I recently had a client who, for the last 15-years, was a legacy style "Big O" outsource shop. A few years ago, they merged with another company with higher operating requirements, which exposed critical flaws in the relationship with the service provider (notice the wording there - not necessarily flaws with the service provider, but in the way the relationship was structured). They tried to restructure the agreement in 2010 and made progress, but apparently not enough.
Late last year, the client tendered to the market a fairly large bundle of device management functions (no hardware, no maintenance). In the 4-years since the rates had been refreshed with the service provider, the market had reduced almost 80%. Not a typo - almost 80%. I have another client who struck a deal in 2009 and for the managed services components, it appears the market has shifted a similar percentage.
What's going on? Well, the recession for one. Similarly to what happened in the dot-com bust of 2001, when the going got rough, the pink slips flowed (telecom alone lost 300,000 jobs in the dot-com bust). As the economy improved, jobs return and life is good again.

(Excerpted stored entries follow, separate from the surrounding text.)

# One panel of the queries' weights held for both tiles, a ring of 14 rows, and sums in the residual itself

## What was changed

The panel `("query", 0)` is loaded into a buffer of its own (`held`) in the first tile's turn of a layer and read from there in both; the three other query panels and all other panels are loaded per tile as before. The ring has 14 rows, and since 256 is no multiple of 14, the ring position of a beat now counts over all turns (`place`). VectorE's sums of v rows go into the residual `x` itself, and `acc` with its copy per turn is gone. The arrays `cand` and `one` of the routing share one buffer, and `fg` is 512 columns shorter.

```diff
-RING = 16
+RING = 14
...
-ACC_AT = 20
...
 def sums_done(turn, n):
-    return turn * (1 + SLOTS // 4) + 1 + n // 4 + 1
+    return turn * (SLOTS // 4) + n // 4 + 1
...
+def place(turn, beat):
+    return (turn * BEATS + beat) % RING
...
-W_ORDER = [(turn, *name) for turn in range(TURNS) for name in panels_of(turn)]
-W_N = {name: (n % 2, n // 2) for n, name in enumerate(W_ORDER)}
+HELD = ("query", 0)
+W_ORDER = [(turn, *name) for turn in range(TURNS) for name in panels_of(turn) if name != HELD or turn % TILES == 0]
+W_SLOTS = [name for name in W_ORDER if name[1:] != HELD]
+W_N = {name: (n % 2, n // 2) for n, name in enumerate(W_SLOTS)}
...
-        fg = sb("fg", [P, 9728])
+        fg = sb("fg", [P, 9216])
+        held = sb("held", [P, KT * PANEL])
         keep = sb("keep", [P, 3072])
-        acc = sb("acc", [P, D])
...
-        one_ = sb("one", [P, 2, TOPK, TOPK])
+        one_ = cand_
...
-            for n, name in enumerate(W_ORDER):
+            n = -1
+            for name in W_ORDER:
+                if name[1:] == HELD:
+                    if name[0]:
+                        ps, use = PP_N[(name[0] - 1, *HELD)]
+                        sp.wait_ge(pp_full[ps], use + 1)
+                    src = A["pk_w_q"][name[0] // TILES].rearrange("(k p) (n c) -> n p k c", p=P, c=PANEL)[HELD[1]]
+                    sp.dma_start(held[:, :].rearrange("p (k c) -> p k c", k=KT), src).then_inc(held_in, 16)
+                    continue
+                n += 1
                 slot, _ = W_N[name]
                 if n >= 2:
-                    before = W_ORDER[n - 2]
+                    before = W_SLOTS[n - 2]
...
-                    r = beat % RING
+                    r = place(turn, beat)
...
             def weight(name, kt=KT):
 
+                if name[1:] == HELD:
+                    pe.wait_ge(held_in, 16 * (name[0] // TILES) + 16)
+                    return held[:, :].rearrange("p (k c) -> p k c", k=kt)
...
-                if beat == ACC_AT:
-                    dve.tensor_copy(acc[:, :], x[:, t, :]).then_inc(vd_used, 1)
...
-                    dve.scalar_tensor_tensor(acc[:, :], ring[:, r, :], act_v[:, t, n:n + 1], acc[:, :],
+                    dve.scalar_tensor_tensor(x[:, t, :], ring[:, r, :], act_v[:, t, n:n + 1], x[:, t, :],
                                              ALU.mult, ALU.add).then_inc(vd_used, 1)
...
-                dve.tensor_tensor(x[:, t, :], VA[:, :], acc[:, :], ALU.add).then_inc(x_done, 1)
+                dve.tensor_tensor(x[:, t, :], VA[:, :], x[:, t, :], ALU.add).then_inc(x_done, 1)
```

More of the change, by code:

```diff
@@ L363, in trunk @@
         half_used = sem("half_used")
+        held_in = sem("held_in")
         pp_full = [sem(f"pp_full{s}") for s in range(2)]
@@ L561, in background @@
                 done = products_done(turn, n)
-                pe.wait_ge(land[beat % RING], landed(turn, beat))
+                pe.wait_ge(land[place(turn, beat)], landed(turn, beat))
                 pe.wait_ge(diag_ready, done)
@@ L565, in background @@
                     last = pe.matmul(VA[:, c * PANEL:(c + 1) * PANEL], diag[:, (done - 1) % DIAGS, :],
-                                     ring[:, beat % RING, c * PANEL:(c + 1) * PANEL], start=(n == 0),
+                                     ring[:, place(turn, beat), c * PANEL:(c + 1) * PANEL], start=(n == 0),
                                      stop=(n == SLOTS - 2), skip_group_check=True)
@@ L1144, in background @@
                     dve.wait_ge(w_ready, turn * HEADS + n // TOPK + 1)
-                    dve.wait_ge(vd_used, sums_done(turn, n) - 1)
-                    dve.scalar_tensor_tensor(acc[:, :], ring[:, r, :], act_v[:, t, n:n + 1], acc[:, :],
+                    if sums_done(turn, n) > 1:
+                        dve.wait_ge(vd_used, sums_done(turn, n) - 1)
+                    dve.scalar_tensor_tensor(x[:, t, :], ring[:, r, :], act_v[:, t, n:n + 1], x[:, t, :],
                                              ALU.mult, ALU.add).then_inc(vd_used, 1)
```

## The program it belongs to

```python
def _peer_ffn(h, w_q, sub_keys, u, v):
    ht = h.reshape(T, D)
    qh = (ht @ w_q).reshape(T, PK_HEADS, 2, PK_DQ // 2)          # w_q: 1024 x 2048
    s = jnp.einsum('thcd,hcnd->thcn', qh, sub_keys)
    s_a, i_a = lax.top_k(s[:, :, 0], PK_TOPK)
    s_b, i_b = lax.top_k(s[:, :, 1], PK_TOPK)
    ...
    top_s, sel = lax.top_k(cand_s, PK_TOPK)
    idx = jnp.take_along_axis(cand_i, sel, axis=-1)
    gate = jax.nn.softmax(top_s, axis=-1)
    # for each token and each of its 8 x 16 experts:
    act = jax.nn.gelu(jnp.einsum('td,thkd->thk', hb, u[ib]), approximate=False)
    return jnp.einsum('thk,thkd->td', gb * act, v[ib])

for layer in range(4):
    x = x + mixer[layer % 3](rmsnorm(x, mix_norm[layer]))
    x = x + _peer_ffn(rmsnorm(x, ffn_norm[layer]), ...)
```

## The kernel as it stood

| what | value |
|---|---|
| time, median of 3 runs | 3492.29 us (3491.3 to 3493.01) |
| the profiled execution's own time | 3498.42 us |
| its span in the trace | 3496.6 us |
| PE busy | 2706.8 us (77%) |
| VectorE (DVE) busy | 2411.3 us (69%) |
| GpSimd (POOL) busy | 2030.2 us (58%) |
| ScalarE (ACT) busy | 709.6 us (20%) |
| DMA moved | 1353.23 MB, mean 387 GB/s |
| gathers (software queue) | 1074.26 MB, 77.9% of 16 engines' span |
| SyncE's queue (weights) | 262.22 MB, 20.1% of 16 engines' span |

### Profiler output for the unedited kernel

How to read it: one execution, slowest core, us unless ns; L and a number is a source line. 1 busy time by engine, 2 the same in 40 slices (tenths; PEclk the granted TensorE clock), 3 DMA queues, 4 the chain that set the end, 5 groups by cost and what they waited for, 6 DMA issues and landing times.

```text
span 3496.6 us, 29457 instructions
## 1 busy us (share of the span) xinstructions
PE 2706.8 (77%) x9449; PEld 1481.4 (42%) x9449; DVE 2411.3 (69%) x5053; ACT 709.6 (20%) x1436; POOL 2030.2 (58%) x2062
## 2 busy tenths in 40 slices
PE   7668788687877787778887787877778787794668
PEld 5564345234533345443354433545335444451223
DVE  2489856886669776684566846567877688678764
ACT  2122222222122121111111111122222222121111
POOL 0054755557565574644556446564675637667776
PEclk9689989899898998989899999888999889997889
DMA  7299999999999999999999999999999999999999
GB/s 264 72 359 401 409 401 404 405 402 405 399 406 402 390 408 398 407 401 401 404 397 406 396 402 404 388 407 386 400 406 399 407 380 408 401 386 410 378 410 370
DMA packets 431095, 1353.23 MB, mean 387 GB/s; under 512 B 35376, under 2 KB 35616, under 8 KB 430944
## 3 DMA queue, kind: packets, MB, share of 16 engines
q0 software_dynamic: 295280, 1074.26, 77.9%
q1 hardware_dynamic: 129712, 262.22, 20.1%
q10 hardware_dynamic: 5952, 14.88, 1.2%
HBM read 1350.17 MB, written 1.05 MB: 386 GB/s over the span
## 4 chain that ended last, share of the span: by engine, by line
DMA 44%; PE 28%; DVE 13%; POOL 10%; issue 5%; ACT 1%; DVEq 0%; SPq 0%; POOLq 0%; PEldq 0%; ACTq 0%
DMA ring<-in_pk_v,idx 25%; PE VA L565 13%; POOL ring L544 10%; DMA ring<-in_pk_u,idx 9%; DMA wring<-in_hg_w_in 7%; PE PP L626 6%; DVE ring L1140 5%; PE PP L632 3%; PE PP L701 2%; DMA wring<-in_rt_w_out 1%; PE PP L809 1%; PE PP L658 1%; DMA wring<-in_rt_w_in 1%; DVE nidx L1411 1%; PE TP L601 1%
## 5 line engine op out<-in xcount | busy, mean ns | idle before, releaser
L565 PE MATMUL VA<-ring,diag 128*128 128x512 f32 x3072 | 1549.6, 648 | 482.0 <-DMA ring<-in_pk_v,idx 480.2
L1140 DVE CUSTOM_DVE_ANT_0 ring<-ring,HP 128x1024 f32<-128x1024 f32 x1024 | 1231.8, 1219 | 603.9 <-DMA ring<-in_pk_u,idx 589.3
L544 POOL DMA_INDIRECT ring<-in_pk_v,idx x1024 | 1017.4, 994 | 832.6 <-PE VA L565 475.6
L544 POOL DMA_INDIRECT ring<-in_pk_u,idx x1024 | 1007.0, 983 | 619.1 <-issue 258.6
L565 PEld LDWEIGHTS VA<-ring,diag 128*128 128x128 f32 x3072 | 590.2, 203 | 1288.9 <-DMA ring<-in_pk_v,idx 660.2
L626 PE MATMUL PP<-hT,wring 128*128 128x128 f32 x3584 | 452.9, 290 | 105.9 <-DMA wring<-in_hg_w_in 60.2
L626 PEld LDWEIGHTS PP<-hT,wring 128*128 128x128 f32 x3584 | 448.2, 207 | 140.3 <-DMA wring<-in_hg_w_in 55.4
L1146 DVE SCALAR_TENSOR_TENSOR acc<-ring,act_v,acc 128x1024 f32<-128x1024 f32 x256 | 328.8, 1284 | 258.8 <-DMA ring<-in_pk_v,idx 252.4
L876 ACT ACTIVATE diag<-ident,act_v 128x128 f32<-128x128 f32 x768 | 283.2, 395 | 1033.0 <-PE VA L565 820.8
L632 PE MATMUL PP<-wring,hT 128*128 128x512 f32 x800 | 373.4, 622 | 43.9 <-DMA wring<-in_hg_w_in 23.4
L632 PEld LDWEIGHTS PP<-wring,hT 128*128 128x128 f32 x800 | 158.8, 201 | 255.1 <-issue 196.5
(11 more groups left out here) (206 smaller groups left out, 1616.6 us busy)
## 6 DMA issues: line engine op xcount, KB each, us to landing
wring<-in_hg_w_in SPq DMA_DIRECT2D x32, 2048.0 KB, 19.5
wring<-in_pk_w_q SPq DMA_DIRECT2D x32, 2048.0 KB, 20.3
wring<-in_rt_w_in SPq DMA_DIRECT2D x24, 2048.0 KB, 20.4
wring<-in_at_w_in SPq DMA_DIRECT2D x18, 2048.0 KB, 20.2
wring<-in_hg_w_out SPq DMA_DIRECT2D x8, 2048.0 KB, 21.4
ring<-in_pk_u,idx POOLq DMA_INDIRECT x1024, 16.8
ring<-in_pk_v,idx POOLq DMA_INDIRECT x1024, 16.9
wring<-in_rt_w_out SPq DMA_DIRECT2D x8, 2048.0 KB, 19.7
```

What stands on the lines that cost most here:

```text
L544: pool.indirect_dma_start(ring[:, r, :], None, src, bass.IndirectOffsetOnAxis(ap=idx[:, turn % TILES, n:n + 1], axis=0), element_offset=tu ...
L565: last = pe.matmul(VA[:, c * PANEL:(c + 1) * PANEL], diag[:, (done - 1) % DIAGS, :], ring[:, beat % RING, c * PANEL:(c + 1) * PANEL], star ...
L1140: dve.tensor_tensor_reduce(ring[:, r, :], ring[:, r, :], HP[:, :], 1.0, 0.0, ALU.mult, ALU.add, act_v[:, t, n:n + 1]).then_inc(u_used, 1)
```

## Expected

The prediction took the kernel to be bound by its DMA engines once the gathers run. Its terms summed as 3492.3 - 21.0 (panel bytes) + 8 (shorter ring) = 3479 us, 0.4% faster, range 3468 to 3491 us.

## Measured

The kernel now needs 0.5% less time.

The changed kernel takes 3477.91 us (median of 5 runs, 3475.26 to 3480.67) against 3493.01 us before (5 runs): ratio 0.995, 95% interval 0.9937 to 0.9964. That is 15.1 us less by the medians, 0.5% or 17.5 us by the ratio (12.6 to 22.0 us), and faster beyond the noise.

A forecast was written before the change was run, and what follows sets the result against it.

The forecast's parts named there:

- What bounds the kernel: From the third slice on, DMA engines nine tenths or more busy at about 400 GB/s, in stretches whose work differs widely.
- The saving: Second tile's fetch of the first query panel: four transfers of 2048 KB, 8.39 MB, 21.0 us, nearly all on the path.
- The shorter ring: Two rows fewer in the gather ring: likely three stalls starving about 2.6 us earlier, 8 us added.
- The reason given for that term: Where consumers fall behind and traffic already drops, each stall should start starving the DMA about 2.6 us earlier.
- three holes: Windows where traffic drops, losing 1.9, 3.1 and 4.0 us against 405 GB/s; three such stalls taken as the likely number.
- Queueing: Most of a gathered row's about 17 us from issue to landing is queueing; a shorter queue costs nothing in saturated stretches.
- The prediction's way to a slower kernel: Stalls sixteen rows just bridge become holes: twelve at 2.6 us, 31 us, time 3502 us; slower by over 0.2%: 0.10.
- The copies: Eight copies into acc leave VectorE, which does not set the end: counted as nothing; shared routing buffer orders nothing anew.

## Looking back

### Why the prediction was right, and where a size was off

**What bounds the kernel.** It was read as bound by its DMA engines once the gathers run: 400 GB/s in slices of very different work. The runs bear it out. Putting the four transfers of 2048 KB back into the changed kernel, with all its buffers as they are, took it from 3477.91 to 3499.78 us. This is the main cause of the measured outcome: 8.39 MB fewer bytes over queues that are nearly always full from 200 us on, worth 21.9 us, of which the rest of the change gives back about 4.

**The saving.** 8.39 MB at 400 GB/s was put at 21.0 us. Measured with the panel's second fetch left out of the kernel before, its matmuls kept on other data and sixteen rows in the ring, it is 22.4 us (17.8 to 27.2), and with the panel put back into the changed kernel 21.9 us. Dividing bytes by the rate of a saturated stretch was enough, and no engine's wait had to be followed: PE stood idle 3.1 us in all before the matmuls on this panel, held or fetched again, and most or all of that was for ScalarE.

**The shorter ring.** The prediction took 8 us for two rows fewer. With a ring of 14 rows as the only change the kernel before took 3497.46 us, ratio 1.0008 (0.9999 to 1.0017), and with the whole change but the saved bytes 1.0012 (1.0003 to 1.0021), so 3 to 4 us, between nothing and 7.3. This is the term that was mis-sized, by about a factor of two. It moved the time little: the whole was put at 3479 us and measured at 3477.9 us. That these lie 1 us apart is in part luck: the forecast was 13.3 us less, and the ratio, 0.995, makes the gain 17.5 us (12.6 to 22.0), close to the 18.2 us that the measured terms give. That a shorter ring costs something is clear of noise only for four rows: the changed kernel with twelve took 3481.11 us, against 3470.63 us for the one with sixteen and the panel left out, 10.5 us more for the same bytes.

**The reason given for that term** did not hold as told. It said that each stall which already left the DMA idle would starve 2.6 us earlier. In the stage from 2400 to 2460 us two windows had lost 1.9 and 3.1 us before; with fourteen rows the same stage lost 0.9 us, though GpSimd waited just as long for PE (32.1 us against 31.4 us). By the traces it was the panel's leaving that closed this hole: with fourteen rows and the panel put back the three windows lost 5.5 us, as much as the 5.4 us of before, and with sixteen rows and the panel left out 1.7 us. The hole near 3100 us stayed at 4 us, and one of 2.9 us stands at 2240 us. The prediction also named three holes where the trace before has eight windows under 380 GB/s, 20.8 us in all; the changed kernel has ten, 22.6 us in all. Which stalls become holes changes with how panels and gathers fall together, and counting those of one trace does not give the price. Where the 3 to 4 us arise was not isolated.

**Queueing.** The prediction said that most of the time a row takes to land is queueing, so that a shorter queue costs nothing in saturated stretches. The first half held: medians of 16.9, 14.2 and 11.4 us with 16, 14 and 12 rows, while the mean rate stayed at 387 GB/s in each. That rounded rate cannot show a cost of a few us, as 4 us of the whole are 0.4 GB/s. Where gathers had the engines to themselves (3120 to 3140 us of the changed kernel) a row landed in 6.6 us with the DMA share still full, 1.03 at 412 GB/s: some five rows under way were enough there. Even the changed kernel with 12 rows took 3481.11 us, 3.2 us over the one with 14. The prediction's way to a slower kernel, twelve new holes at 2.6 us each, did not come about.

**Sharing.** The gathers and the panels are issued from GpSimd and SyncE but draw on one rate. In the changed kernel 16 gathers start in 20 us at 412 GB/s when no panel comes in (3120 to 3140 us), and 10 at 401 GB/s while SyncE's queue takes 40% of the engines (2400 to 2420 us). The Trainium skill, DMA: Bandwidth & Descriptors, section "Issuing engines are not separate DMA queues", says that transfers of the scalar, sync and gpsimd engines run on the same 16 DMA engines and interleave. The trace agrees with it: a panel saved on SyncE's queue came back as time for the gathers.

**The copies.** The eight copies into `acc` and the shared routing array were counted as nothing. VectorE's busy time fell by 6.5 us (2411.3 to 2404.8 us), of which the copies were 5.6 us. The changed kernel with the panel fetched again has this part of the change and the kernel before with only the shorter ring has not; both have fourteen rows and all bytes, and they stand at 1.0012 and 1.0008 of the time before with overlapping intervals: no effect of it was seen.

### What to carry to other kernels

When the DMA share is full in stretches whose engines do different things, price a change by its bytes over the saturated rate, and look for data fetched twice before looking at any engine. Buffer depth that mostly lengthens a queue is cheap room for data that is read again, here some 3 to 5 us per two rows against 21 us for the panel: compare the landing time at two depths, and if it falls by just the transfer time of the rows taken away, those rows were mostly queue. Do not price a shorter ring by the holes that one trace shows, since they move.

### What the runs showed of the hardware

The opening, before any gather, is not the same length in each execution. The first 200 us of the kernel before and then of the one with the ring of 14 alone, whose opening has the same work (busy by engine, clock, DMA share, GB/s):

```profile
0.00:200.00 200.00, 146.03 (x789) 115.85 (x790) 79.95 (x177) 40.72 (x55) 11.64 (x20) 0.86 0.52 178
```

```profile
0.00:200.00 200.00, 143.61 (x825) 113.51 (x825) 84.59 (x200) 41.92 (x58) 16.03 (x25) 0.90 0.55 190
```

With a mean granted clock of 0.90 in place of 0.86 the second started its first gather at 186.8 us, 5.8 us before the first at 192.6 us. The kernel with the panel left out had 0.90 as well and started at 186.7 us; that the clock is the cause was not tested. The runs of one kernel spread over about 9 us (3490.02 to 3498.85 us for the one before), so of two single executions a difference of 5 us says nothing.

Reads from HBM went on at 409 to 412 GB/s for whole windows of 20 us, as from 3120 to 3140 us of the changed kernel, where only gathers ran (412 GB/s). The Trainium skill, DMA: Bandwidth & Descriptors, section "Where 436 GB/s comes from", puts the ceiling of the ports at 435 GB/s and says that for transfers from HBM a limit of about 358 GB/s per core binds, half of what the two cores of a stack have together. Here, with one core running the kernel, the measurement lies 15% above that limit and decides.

Except this time it's different. Instead of hiring back employees, companies are investing in productivity enhancements - tools and processes designed to displace labor. I recently spoke with Erik Brynjolfsson, the author of "Second Machine Age", He noted that Apple Computers recently opened a plant in Austin TX not because labor is cheap, but because labor is irrelevant.
But here's the real challenge - the silent killer of giants. The older legacy providers have embedded business at the old rates. And the new kids on the block are aggressively poaching their business - they smell blood in the water. Think about it: suppose IBM or HP struck a 10-year deal in 2007. At the very least, the underlying labor-related rates are 80% out of market. At no time in my memory have incumbents been more vulnerable.
The bottom? If telecommunications rates are any guide, they will bottom out in about 5-years. A managed router that was $225/month in 2009 is well under $100/month today (under $50/month for very large customers). There is likely another 50% cost take-out in the next 3-4 years. Which is why it's important to (a) go to market to understand the costs; and (b) remain flexible to avoid being locked into a rate that rapidly becomes stale.